Arikli had called the protest on amid a gathering of around 13,000 Turkish Cypriots on Tuesday night to protest the move, but took the most umbrage at a protest teachers had staged outside the embassy two weeks ago, at which Cyprus Turkish secondary education teachers’ union (Ktoeos) leader Selma Eylem called on ambassador Ali Murat Basceri to “go home”.
The protest began at Kugulu Park, in the moat of Nicosia’s Venetian walls, with demonstrators making the short trip to the Turkish embassy.
Protesters waved flags of Turkey and of the ‘TRNC’, while no secret was made of the fact that a significant proportion of those demonstrating were those who have moved to Cyprus after 1974, with a banner being unfurled at the front of the crowd reading, “we came, we settled, our only aim is brotherhood!”.
Other slogans on banners held aloft included, “this homeland is ours, all of ours”, “motherland, we are with you”, and, “we love you, Ayse”, in reference to the phrase “let Ayse go on holiday” uttered in July 1974 by then-Turkish Foreign Minister Turhan Gunes to give the go-ahead for the invasion of Cyprus.
One banner also read, “not go home, welcome!”, in reference to Eylem’s words aimed at Basceri at the protest two weeks ago.


Once the protest arrived outside the embassy, Arikli made a speech in which he first described the matter of whether hijabs will be legalised in school as an “artificial crisis”, and added, “we are here to respond to those who knowingly and willingly created the headscarf crisis”.
He also criticised Eylem’s “go home” comment, and offered criticism for other trade unions for “not reacting” to it and for “not asking, ‘is that not a shameful thing to say?’”, before adding, “they will call us discriminatory and racist for doing this, but there is no discrimination or racism in our blood”.

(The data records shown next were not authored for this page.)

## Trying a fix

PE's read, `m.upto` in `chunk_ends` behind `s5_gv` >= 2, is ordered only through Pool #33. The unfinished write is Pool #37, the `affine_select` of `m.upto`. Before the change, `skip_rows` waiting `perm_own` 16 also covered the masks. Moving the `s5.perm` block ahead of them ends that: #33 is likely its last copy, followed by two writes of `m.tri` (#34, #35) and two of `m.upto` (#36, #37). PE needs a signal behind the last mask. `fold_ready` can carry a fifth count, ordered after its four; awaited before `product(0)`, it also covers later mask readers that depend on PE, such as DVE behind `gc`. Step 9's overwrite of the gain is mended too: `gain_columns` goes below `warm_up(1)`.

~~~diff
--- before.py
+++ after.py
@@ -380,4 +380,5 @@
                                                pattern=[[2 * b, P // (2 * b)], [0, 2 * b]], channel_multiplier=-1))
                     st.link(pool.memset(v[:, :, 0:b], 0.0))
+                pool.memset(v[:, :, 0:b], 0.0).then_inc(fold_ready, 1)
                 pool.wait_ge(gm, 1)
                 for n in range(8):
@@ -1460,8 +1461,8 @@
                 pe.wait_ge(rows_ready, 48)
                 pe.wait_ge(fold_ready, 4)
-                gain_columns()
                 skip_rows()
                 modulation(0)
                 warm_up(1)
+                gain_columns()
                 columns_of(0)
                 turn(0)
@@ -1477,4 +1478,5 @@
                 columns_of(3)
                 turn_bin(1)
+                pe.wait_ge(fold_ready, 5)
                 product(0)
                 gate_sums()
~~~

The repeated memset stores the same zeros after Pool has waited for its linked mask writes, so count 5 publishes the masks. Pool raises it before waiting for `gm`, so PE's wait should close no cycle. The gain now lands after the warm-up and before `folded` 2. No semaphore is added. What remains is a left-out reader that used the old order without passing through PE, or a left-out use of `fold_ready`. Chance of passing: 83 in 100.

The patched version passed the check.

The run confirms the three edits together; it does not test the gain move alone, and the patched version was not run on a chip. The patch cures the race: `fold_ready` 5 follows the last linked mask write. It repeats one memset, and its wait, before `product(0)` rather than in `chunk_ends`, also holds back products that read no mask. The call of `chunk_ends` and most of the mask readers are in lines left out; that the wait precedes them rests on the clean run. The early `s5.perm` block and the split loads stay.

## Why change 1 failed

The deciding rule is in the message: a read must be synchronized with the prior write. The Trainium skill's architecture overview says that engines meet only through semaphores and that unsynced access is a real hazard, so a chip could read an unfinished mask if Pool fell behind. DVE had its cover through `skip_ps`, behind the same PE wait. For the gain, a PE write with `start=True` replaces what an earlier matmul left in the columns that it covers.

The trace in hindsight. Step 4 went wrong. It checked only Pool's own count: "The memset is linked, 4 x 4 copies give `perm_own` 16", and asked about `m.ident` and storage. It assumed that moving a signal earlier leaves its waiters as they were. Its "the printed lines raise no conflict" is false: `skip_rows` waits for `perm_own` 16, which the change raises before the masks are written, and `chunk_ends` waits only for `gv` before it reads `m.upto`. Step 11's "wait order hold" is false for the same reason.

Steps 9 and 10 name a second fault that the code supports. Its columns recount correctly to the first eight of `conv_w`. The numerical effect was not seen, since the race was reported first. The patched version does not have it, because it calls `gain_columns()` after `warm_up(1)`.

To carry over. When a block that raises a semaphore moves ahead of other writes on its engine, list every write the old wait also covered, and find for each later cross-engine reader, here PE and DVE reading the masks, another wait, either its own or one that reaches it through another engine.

“The union in question will tell the ambassador to ‘go home’ and the choir next to is will say ‘Ayse, go home’. This is unacceptable,” he said.
He then called on ‘education minister’ Nazim Cavusoglu to open investigations into the teachers who even after the wearing of hijabs in schools was re-legalised on Tuesday night, refused to teach classes containing children wearing hijabs on Wednesday, before turning his attention back to Tuesday night’s protest.

“Was there even one photograph of Ataturk at yesterday’s demonstration? I did not see any. Was there even one Turkish flag or one TRNC flag? Maybe there were one or two, but people brought them for personal reasons,” he said.
The crowd responded to this first by booing and then by waving their own Turkish flags.
Arikli also made explicit reference in his speech to the number of people who moved to Cyprus after 1974 who had joined the protest, saying, “we, who came after 1974, consider these lands as our homeland, just as those of us who came after 1571 consider these lands as our homeland”.
1571 was the year Cyprus was conquered by the Ottoman Empire.
He closed his speech by saying his party the YDP is the “cement of this country” and by promising that on April 26, a bigger demonstration would be held to show the strength of the numbers of both his party and those on the island who support its ideology of Turkish nationalism.
Chants of “Cyprus is Turkish and will remain Turkish!” and “gratitude to the motherland” then erupted from the crowd, before Arikli and the YDP’s other ‘MP’ Talip Atalay gave a wreath to the policemen guarding the embassy’s front gate.
This was also a callback to the teachers’ protest at the embassy two weeks ago, with teachers having left a black wreath outside the embassy on that occasion.
“They left a black wreath here, we shall leave one which is red and white!” Arikli said.